**Activity**
Your answer should be only the lines below from the one with "seed_y((GROUPS - 1) % 2)" to the one with "pe.wait_ge(s_inputs, t)", repeated exactly, ends included.

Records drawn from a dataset
_ _ _ _ _ _ _

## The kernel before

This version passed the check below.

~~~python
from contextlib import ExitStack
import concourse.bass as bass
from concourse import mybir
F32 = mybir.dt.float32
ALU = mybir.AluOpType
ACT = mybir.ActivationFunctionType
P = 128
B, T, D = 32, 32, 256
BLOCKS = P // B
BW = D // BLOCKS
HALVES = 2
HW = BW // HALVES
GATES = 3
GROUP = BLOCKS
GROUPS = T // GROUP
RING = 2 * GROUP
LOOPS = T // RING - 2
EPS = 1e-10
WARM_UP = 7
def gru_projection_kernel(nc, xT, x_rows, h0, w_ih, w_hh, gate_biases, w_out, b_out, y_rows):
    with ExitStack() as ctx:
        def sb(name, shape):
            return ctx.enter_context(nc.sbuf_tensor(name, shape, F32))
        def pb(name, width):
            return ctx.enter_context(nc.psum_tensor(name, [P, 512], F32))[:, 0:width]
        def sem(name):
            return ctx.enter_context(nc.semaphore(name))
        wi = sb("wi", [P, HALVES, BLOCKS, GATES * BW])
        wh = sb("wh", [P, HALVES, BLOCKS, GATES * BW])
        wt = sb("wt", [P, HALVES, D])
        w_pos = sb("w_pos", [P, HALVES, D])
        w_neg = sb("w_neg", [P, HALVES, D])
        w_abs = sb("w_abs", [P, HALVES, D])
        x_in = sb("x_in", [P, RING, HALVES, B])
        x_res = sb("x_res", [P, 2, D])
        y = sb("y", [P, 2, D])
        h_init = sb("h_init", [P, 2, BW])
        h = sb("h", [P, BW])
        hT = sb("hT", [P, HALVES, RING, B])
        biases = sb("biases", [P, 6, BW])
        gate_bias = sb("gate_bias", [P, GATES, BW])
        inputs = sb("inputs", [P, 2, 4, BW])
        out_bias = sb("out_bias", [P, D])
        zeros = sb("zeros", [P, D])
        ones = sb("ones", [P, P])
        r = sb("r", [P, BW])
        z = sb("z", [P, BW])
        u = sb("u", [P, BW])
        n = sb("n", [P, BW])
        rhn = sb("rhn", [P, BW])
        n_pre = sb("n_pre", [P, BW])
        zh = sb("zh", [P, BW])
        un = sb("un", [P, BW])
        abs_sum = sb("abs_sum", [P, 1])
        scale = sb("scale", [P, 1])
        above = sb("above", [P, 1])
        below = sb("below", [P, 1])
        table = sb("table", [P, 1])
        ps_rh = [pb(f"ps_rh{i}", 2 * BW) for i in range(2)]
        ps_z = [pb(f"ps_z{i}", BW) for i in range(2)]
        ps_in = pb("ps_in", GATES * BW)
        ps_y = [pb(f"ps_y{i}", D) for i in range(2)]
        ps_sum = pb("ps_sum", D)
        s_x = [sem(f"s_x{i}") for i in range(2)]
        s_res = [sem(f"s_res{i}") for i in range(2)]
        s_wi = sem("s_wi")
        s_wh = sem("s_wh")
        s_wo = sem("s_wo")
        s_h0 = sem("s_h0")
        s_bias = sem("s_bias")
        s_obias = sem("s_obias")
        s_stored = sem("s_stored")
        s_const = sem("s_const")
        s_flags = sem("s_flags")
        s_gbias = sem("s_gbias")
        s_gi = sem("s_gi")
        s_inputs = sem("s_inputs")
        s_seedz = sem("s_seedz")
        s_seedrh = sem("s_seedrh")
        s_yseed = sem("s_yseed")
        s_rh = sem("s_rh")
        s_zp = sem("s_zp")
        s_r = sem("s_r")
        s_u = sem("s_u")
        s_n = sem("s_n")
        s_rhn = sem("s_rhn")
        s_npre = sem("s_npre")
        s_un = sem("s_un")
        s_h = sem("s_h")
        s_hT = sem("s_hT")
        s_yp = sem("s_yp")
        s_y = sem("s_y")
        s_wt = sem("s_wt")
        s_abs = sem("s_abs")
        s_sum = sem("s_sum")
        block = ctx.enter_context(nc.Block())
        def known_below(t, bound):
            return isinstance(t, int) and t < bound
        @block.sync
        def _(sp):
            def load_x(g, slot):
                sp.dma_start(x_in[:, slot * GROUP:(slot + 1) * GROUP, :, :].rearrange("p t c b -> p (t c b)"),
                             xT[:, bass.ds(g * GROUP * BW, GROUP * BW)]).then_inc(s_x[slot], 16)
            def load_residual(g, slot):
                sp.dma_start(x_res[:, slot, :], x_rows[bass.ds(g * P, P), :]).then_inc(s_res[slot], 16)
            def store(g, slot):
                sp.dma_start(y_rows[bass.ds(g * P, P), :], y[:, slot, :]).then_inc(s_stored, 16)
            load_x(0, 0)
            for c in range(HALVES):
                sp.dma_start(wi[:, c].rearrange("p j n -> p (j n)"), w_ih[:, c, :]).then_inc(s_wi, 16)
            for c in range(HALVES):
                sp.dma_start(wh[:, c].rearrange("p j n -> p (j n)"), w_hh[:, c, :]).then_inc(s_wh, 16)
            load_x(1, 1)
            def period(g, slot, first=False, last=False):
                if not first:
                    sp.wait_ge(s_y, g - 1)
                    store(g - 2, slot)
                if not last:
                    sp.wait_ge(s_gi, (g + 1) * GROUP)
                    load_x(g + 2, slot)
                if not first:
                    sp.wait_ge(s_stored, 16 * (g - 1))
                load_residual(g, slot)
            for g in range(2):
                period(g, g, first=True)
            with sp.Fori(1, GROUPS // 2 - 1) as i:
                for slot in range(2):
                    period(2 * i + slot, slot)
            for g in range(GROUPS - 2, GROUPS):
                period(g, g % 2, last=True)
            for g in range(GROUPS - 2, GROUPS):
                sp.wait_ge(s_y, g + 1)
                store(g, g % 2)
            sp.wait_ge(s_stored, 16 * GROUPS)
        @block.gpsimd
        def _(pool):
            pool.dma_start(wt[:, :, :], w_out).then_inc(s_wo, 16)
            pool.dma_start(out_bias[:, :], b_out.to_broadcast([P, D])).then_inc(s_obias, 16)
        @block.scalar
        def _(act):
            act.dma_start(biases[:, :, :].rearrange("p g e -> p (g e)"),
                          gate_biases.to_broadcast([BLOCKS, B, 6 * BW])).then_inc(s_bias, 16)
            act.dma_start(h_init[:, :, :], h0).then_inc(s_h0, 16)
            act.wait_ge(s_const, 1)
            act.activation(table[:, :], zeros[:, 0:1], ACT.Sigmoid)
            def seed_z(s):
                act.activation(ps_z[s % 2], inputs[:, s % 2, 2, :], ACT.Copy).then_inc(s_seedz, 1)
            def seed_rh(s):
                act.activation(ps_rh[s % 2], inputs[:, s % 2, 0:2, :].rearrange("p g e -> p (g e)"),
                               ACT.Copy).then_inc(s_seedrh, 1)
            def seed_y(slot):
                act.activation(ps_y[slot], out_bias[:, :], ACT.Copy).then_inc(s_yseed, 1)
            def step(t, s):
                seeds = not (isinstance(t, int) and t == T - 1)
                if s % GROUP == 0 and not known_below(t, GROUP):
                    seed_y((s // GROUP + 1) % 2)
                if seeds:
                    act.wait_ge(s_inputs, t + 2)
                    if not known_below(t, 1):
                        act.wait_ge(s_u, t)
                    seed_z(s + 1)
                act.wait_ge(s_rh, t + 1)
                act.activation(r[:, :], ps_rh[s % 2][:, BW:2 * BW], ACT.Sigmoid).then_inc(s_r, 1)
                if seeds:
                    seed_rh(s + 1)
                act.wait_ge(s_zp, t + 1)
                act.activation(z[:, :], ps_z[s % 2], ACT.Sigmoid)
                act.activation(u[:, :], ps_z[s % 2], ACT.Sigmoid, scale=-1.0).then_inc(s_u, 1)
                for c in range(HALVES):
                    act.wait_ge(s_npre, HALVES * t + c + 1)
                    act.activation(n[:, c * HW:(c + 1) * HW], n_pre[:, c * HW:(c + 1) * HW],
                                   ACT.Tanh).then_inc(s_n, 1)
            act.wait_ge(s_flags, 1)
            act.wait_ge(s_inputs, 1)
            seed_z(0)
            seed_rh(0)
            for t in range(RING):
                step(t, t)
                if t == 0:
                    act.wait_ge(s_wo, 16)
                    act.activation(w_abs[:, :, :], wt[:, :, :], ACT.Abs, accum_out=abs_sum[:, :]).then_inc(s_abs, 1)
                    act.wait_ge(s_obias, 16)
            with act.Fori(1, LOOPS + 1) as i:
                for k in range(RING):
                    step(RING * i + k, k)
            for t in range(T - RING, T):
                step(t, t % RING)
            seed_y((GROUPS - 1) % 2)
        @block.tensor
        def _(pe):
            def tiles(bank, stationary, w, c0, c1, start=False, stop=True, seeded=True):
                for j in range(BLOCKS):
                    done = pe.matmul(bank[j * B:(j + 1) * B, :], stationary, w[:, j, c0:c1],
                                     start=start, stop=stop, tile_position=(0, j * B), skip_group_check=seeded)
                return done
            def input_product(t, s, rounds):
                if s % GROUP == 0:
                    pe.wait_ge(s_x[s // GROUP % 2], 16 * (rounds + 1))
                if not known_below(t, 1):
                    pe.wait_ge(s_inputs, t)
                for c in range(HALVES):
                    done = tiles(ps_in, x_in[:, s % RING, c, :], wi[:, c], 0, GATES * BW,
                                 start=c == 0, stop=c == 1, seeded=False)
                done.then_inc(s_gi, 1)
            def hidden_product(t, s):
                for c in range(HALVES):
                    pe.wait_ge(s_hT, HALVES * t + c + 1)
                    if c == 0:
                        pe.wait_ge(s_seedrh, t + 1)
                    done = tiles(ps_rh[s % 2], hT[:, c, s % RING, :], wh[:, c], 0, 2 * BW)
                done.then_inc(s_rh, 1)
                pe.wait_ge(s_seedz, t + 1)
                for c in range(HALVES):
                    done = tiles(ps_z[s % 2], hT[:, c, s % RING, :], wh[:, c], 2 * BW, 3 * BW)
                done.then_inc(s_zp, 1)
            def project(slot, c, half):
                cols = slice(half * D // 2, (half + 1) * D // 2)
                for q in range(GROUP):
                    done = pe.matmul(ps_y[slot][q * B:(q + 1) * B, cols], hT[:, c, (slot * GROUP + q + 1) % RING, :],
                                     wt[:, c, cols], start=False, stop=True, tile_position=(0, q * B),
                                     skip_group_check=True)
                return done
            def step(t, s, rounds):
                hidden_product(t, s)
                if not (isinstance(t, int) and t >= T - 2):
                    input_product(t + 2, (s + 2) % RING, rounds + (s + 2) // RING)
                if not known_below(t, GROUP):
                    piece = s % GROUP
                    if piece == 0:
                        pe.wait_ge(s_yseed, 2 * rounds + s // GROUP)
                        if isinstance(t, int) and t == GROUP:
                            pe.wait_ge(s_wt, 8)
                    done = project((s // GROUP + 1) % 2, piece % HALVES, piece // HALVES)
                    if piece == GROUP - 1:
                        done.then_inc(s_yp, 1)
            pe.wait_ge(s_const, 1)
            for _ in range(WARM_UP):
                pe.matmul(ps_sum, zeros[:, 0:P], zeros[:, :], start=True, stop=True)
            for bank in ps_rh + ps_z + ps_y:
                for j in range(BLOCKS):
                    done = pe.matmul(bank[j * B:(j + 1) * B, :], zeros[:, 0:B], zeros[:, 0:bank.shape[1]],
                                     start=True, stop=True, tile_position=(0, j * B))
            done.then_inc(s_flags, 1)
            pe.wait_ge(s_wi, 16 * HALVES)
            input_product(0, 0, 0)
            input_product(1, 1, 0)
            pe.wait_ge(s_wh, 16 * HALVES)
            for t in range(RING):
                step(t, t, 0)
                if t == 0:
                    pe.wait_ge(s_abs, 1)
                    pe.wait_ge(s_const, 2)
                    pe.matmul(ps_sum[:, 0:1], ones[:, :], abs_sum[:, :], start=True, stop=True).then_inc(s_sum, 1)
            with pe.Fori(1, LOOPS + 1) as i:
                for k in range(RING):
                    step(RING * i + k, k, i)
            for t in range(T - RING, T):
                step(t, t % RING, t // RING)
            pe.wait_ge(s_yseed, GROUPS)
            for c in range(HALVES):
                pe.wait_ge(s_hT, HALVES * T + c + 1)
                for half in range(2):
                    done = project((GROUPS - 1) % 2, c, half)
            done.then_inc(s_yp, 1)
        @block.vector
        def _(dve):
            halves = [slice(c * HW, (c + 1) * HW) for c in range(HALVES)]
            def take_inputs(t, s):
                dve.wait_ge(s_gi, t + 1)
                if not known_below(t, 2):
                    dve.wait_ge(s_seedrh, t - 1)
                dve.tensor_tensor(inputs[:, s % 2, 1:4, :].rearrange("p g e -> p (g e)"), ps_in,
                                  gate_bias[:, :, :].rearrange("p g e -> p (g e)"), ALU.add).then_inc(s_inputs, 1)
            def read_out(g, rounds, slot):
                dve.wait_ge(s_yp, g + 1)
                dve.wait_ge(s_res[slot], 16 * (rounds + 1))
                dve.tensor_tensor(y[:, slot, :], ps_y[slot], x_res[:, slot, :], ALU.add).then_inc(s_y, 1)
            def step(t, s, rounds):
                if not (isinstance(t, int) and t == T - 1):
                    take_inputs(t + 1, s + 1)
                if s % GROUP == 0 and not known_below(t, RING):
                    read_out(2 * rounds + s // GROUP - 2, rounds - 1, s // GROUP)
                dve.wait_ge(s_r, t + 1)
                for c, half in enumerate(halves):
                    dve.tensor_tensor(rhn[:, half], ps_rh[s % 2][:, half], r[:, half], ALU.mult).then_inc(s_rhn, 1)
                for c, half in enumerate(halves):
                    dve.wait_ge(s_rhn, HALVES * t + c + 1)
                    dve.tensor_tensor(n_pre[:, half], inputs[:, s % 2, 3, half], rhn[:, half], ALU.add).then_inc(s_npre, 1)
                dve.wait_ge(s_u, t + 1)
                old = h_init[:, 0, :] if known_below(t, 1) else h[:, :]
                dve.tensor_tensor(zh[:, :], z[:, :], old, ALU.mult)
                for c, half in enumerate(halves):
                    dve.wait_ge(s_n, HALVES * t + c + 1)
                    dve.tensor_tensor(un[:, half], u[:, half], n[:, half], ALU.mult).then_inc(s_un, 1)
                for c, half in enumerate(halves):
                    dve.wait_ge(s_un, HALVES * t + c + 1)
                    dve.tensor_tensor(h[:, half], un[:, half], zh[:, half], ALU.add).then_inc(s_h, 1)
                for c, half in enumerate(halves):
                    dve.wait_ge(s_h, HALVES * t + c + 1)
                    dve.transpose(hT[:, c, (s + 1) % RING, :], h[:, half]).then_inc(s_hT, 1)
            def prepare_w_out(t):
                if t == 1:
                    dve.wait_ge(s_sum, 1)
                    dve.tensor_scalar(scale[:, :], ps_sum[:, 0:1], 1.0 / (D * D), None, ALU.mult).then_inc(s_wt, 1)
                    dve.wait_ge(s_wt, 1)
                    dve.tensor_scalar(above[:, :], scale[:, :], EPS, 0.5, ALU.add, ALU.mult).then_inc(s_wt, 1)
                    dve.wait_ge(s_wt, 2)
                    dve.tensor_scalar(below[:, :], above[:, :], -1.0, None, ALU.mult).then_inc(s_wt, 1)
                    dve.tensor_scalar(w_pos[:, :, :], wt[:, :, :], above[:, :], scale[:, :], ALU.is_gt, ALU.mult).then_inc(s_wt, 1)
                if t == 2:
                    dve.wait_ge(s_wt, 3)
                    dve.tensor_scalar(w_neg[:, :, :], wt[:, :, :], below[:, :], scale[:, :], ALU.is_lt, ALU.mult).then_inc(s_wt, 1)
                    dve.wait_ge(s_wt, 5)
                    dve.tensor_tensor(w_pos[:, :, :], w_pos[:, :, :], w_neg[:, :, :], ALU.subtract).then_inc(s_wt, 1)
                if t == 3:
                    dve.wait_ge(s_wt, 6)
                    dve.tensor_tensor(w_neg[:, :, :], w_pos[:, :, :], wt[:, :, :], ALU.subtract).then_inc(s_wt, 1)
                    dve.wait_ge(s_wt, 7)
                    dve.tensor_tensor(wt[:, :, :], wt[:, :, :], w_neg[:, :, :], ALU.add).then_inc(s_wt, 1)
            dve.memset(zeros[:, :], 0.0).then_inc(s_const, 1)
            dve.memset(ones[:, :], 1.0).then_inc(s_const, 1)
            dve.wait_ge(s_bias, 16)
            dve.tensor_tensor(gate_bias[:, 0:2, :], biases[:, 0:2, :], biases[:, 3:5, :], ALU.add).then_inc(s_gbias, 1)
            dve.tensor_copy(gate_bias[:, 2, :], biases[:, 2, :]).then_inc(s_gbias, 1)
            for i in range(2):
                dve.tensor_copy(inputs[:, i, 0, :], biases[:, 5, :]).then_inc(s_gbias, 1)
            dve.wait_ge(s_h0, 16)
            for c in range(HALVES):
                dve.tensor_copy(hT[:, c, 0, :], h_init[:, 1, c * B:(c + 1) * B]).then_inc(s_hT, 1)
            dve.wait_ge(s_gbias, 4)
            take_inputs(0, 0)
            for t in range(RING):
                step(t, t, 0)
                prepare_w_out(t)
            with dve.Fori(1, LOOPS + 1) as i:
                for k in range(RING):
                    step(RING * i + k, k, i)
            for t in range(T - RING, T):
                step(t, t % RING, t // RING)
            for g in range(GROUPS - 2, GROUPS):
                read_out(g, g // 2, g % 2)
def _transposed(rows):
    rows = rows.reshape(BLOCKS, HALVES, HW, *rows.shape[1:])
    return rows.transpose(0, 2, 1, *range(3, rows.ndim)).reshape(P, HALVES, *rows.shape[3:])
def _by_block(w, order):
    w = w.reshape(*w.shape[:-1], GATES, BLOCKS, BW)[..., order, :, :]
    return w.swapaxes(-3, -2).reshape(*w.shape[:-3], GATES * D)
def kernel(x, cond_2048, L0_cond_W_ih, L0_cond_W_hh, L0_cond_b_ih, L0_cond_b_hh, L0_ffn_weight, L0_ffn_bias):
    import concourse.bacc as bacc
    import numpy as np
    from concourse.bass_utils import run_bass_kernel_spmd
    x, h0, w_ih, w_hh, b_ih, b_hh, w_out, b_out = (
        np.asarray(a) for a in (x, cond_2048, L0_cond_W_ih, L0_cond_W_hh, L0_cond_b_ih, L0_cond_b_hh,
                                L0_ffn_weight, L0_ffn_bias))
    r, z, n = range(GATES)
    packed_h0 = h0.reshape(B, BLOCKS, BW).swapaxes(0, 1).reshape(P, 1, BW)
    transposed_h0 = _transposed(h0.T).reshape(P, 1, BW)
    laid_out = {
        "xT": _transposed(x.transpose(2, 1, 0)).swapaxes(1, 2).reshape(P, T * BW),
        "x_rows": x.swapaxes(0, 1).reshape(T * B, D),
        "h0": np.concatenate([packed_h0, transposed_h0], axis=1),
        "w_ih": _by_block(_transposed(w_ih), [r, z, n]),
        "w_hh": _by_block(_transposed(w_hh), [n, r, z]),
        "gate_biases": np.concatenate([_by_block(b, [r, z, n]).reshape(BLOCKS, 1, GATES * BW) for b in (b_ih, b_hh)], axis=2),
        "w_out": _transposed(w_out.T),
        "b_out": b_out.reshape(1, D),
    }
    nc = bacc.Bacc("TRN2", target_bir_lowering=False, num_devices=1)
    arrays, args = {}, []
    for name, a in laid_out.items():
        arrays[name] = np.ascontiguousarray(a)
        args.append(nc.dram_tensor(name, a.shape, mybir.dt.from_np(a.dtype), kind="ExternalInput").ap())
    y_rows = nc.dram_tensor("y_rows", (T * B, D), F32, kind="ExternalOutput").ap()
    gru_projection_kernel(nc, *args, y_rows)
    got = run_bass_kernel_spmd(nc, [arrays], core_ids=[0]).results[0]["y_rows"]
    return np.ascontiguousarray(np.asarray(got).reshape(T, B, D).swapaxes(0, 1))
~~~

_ _ _ _ _ _ _

**Reply to the exercise**
            seed_y((GROUPS - 1) % 2)
        @block.tensor
        def _(pe):
            def tiles(bank, stationary, w, c0, c1, start=False, stop=True, seeded=True):
                for j in range(BLOCKS):
                    done = pe.matmul(bank[j * B:(j + 1) * B, :], stationary, w[:, j, c0:c1],
                                     start=start, stop=stop, tile_position=(0, j * B), skip_group_check=seeded)
                return done
            def input_product(t, s, rounds):
                if s % GROUP == 0:
                    pe.wait_ge(s_x[s // GROUP % 2], 16 * (rounds + 1))
                if not known_below(t, 1):
                    pe.wait_ge(s_inputs, t)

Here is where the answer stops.